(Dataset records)
════════════════════
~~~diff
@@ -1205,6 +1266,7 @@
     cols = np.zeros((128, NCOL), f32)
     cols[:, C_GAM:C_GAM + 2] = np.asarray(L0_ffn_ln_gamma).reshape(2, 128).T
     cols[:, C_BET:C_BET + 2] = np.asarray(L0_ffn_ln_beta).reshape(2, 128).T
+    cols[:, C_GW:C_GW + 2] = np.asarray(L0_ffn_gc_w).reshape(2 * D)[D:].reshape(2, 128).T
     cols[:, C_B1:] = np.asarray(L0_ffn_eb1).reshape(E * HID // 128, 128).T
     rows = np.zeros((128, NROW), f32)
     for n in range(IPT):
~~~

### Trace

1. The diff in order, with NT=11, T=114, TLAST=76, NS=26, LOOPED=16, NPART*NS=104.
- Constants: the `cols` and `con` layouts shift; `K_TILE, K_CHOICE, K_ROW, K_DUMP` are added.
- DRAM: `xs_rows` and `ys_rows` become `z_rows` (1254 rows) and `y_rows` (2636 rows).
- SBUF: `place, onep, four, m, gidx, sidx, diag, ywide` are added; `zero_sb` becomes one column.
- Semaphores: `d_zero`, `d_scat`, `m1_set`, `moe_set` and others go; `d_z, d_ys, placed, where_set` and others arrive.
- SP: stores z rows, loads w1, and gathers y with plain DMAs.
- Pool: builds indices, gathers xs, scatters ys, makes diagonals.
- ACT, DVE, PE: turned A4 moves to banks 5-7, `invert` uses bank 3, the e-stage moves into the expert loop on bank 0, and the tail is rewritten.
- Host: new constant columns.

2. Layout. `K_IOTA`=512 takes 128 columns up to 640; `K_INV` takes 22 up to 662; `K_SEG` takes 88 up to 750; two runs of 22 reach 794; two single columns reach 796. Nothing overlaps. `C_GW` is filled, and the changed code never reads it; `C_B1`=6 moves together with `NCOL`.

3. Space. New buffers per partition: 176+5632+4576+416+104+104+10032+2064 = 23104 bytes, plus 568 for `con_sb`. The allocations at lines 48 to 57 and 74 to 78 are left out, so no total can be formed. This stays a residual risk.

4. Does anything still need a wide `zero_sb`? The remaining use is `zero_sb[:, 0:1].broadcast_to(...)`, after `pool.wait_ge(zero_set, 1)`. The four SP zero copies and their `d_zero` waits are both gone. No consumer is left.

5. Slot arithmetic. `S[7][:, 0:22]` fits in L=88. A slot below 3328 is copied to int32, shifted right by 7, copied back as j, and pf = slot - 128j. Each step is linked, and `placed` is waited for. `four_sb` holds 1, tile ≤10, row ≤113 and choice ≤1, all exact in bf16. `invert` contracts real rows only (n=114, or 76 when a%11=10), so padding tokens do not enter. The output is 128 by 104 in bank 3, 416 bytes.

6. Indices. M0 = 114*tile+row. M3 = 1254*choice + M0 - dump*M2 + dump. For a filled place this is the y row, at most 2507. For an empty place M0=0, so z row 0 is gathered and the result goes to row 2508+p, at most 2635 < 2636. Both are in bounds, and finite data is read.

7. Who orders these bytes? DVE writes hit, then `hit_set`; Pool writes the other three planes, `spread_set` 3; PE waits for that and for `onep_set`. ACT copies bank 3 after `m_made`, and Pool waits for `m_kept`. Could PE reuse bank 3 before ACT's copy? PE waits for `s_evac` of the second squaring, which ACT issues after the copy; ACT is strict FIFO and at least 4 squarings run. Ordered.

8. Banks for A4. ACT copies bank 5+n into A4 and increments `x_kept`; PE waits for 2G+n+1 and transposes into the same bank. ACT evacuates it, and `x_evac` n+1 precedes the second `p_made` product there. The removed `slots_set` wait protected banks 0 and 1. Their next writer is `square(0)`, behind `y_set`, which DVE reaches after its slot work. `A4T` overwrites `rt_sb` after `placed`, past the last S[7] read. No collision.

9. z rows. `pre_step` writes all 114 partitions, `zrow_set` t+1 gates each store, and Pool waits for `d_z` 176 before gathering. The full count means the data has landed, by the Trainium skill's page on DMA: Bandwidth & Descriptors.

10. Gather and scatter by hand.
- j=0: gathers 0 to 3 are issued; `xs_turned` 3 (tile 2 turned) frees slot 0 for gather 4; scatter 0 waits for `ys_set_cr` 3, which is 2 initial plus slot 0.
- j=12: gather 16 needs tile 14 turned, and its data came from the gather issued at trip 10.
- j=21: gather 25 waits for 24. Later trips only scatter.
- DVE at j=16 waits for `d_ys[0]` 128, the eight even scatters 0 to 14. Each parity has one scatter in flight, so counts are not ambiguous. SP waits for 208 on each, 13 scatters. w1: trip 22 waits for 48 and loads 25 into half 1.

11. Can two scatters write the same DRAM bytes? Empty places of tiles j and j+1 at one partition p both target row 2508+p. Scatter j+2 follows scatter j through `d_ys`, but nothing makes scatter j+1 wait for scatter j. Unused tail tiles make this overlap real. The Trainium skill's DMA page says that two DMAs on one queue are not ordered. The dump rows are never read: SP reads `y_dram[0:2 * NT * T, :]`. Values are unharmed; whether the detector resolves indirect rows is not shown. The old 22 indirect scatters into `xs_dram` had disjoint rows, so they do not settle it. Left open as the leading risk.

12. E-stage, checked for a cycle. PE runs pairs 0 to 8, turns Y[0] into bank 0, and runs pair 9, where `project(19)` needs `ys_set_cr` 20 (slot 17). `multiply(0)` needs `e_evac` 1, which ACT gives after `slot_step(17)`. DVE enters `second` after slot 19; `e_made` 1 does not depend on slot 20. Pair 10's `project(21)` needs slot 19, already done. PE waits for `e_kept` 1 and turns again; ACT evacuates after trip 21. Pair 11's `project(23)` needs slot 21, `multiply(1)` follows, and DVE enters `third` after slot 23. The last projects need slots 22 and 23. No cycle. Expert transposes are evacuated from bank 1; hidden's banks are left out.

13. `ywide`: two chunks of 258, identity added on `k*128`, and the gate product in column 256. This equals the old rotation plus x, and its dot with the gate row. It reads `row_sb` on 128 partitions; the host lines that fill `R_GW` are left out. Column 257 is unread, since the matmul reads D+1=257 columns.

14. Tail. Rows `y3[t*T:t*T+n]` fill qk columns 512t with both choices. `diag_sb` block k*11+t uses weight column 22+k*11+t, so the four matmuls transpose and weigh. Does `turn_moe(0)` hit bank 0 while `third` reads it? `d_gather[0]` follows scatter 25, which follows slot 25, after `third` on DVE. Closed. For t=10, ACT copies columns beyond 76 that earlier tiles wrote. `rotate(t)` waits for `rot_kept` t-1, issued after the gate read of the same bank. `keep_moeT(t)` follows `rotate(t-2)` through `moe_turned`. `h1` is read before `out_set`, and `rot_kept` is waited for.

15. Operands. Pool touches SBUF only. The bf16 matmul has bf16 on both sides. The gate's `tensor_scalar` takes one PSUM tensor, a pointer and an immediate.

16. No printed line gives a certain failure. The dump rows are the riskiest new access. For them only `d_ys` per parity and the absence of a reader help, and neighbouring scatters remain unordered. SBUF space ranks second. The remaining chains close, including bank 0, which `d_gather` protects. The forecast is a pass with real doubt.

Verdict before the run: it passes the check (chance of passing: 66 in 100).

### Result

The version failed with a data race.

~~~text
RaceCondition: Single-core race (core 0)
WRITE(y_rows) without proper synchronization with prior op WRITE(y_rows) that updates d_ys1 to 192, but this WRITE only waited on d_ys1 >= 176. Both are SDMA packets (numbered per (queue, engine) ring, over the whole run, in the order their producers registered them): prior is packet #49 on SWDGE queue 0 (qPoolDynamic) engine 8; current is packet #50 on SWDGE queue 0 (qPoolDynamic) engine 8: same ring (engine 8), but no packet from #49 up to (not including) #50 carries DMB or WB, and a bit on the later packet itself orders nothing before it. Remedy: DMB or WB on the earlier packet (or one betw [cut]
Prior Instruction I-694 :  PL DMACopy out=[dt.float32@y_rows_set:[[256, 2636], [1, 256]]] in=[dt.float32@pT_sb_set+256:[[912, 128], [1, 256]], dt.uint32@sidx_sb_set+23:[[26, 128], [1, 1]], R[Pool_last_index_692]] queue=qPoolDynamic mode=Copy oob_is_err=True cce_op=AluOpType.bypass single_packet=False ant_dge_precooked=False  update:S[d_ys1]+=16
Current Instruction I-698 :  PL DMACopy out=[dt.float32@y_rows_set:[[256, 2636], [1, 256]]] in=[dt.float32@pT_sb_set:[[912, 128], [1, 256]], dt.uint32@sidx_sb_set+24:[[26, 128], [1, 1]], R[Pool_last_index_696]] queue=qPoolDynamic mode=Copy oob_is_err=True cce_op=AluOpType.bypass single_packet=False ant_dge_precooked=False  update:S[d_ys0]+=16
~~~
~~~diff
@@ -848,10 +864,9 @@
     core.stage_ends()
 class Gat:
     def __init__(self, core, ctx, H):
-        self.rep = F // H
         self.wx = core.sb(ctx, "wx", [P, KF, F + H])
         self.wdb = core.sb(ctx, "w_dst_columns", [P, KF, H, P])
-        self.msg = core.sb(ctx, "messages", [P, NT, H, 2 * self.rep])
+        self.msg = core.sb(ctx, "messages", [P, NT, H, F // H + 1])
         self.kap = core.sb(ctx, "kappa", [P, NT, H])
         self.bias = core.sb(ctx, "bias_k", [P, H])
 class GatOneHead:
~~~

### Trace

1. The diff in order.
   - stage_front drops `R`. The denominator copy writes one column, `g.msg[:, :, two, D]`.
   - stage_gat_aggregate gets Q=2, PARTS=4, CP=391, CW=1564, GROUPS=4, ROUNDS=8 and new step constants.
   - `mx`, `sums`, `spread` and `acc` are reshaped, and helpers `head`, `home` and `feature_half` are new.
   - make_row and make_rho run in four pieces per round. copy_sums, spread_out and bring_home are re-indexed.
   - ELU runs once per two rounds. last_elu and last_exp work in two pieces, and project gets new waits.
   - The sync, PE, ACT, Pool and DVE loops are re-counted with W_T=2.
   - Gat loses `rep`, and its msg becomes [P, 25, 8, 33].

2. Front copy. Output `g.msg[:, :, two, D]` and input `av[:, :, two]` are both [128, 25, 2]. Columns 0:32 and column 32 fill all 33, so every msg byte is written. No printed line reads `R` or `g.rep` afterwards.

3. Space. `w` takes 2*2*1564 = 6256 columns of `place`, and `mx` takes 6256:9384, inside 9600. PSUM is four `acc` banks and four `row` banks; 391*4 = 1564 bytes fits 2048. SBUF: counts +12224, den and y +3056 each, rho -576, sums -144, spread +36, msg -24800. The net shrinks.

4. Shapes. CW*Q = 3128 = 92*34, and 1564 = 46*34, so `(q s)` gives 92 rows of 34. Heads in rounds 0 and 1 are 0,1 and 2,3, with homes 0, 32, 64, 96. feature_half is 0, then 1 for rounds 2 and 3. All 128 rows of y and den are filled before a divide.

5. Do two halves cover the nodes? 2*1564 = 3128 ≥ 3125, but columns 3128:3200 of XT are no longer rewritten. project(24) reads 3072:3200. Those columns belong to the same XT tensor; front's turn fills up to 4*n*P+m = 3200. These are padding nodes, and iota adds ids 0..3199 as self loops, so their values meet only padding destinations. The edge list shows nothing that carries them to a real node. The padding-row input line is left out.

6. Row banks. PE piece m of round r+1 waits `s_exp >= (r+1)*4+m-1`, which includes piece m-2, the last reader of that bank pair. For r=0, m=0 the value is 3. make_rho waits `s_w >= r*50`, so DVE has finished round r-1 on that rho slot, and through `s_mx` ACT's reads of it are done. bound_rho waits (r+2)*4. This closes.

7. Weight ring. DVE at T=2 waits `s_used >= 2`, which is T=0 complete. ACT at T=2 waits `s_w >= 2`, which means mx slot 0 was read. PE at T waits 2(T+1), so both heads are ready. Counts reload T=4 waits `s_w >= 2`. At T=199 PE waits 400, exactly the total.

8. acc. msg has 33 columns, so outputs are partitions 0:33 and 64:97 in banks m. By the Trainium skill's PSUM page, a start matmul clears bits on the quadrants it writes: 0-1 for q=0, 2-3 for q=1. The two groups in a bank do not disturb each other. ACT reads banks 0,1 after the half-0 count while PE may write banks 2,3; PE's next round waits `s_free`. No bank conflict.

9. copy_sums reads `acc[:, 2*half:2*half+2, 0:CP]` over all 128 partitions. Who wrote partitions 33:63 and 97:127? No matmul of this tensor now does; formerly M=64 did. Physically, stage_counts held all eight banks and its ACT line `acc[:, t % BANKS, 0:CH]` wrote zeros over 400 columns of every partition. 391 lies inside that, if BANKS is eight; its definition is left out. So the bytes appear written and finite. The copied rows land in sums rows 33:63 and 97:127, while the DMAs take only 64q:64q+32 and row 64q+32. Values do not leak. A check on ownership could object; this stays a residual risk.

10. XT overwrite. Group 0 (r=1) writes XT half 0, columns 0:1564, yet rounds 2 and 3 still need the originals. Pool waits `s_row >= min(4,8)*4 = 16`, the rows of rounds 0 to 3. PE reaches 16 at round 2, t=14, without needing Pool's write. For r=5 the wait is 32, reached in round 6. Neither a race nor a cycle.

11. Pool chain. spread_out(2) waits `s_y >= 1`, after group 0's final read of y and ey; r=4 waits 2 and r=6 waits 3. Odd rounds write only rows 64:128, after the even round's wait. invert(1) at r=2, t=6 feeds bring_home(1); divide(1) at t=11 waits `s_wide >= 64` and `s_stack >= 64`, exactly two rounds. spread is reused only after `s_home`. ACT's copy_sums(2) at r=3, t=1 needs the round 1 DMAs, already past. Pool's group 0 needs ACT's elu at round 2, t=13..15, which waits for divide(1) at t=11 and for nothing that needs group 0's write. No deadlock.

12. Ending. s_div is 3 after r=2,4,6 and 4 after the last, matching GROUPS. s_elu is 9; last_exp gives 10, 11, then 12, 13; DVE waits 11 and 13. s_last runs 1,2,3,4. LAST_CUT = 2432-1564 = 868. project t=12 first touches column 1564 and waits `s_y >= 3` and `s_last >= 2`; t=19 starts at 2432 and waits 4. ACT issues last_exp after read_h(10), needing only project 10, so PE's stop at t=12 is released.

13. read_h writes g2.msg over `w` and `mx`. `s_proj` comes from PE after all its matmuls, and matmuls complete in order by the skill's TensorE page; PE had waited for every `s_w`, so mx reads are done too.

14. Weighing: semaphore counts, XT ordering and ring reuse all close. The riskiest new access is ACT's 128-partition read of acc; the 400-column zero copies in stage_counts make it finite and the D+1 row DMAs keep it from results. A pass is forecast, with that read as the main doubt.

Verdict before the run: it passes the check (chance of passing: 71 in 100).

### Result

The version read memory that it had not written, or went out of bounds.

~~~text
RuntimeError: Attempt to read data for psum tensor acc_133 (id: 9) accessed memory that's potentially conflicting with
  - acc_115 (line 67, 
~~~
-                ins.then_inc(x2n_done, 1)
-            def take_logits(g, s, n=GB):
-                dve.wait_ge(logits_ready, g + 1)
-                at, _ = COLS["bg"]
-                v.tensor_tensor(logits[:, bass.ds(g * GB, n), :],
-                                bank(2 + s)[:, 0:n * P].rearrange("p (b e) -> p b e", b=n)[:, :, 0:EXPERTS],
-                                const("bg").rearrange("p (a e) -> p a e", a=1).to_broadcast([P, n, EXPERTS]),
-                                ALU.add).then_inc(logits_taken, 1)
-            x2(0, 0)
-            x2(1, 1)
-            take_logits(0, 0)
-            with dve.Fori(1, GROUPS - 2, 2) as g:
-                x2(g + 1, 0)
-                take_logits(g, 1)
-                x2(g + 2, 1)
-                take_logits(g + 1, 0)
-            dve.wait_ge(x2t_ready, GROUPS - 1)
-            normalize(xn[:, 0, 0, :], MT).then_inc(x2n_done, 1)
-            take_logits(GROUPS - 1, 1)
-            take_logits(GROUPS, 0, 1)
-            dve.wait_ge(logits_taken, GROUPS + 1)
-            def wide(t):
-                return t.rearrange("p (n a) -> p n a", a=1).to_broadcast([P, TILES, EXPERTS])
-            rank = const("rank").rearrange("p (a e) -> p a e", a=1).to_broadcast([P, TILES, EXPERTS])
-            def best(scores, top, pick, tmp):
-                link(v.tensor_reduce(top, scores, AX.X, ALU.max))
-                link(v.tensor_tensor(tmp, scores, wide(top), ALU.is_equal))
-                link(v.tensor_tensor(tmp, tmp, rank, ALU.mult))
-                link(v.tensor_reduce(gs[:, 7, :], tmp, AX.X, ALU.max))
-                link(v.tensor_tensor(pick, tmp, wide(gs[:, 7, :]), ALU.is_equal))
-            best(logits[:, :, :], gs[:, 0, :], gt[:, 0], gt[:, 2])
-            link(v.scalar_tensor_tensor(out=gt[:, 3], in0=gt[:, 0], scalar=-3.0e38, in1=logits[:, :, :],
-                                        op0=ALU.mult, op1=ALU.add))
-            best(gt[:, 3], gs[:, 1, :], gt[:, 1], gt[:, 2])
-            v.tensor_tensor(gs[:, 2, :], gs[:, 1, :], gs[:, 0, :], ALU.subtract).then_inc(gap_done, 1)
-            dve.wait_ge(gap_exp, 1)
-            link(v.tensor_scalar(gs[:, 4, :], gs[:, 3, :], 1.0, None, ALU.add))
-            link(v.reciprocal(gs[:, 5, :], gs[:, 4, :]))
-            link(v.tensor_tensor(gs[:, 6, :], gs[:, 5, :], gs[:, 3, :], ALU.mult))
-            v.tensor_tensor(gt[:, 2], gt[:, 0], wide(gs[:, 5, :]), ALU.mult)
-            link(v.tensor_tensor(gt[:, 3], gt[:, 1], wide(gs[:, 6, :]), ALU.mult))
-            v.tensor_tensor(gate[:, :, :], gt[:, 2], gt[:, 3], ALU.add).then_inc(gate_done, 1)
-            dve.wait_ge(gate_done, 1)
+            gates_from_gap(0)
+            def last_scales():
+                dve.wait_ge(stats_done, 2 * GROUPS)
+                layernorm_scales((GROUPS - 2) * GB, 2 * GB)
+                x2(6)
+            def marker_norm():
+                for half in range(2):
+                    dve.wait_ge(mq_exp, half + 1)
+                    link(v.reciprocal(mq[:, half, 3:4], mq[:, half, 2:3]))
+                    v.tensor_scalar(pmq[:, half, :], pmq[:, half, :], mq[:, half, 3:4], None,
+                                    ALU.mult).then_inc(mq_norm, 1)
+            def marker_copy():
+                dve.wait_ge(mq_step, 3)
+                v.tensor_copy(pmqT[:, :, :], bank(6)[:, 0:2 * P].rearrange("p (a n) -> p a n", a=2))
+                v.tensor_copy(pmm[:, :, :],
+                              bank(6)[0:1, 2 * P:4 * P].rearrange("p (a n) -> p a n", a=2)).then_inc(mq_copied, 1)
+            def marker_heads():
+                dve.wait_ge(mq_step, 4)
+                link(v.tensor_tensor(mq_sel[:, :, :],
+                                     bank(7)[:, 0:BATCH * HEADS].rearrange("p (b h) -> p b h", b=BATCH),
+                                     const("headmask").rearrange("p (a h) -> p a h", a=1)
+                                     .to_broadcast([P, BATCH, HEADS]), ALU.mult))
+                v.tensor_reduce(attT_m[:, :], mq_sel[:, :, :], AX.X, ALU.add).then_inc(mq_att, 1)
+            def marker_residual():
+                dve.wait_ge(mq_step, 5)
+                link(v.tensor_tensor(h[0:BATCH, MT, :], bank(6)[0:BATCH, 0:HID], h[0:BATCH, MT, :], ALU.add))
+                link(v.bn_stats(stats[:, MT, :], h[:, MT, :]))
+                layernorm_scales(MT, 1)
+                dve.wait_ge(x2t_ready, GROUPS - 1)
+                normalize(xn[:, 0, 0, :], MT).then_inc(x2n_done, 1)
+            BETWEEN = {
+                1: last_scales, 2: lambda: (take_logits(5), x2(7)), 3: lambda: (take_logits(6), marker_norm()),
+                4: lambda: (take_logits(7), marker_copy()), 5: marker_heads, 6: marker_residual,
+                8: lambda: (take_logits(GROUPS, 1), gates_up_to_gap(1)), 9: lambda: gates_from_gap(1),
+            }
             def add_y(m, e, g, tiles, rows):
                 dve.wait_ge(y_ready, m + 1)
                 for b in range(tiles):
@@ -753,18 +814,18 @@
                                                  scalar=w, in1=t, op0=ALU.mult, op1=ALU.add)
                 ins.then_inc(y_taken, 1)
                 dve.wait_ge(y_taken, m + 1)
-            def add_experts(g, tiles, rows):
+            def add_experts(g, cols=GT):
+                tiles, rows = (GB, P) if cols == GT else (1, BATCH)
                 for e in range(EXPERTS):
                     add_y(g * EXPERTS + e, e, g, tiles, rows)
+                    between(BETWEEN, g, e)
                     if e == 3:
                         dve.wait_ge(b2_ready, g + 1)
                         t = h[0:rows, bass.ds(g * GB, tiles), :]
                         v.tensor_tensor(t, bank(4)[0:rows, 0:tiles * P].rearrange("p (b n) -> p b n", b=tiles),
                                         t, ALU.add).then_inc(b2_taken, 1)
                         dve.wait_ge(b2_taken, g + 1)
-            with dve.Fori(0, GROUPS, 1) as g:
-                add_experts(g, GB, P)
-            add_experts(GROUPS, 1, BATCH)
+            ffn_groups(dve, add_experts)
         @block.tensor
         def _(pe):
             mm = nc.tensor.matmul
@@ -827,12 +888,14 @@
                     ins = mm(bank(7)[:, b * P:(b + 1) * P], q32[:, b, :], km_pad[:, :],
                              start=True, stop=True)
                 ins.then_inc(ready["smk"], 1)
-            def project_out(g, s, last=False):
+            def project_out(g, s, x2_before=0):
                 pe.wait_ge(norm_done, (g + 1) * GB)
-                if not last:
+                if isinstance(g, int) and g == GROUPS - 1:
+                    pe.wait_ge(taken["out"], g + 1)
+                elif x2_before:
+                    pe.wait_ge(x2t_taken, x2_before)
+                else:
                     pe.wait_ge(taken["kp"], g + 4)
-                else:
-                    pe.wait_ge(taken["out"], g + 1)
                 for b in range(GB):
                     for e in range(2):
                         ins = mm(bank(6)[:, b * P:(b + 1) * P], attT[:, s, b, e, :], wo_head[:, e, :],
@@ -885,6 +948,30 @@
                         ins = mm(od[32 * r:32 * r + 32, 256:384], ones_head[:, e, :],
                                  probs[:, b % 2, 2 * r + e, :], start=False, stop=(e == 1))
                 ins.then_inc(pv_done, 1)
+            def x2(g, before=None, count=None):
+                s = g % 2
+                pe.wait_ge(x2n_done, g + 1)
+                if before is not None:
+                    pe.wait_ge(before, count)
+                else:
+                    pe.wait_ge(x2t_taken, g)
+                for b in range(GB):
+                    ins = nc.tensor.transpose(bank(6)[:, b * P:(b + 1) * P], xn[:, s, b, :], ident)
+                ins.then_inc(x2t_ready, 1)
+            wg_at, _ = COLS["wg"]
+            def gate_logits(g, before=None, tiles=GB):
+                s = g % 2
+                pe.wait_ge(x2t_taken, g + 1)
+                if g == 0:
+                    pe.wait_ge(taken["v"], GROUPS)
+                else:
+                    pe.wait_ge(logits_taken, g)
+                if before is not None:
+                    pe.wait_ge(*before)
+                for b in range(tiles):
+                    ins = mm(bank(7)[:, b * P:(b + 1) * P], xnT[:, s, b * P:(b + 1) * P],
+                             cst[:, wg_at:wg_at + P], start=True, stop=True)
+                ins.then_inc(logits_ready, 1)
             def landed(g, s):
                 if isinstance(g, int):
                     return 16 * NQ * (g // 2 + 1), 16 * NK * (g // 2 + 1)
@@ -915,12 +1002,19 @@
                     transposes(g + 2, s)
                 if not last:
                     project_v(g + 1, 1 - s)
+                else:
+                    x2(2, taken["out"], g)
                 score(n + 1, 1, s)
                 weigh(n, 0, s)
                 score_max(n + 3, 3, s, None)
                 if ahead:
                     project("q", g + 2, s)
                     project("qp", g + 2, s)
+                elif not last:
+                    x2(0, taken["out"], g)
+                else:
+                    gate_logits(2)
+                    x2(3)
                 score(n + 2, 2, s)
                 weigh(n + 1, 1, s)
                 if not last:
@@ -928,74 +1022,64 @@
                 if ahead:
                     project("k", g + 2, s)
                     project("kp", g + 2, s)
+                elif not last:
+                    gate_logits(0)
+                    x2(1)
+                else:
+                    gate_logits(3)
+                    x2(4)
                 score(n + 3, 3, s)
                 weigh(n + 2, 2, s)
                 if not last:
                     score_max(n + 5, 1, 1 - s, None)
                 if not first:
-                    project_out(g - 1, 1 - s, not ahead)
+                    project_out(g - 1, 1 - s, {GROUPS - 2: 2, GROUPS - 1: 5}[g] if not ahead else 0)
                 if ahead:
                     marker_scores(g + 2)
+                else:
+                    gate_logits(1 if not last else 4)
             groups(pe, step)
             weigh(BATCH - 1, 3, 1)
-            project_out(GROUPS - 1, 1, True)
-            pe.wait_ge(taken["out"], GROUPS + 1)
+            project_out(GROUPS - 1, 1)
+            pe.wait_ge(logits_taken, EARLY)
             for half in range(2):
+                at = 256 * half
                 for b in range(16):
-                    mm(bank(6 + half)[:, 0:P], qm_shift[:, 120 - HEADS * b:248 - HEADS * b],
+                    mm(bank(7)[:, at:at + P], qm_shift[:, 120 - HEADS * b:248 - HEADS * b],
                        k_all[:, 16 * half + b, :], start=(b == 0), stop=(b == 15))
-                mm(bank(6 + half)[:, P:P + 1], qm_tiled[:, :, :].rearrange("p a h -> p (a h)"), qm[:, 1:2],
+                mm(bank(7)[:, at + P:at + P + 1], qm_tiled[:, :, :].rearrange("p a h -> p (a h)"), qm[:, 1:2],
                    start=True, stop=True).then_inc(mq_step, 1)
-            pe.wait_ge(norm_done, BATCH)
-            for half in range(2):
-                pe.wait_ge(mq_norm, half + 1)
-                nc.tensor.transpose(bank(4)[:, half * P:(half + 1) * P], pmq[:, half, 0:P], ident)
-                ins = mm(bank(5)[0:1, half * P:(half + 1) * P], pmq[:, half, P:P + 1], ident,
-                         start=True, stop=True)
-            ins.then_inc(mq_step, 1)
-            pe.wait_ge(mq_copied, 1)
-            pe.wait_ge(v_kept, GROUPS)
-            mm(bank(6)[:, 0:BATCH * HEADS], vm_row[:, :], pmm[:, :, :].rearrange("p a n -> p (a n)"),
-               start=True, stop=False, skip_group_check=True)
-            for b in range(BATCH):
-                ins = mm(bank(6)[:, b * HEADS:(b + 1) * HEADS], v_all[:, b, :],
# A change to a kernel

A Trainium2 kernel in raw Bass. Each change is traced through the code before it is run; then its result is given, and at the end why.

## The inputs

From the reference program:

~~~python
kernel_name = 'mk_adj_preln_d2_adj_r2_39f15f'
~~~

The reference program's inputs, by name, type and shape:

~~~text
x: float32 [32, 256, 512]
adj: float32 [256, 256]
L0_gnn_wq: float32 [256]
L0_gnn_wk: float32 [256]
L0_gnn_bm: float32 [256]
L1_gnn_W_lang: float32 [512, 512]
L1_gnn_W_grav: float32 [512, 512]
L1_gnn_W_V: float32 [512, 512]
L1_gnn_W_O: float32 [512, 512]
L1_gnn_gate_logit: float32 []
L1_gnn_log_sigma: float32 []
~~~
════════════════════
Reprint exactly the lines above that start at the one with "Bandwidth & Descriptors." and end at the one with "- j=21: gather", keeping both and adding none.

• [Written answer]
9. z rows. `pre_step` writes all 114 partitions, `zrow_set` t+1 gates each store, and Pool waits for `d_z` 176 before gathering. The full count means the data has landed, by the Trainium skill's page on DMA: Bandwidth & Descriptors.

10. Gather and scatter by hand.
- j=0: gathers 0 to 3 are issued; `xs_turned` 3 (tile 2 turned) frees slot 0 for gather 4; scatter 0 waits for `ys_set_cr` 3, which is 2 initial plus slot 0.
- j=12: gather 16 needs tile 14 turned, and its data came from the gather issued at trip 10.
- j=21: gather 25 waits for 24. Later trips only scatter.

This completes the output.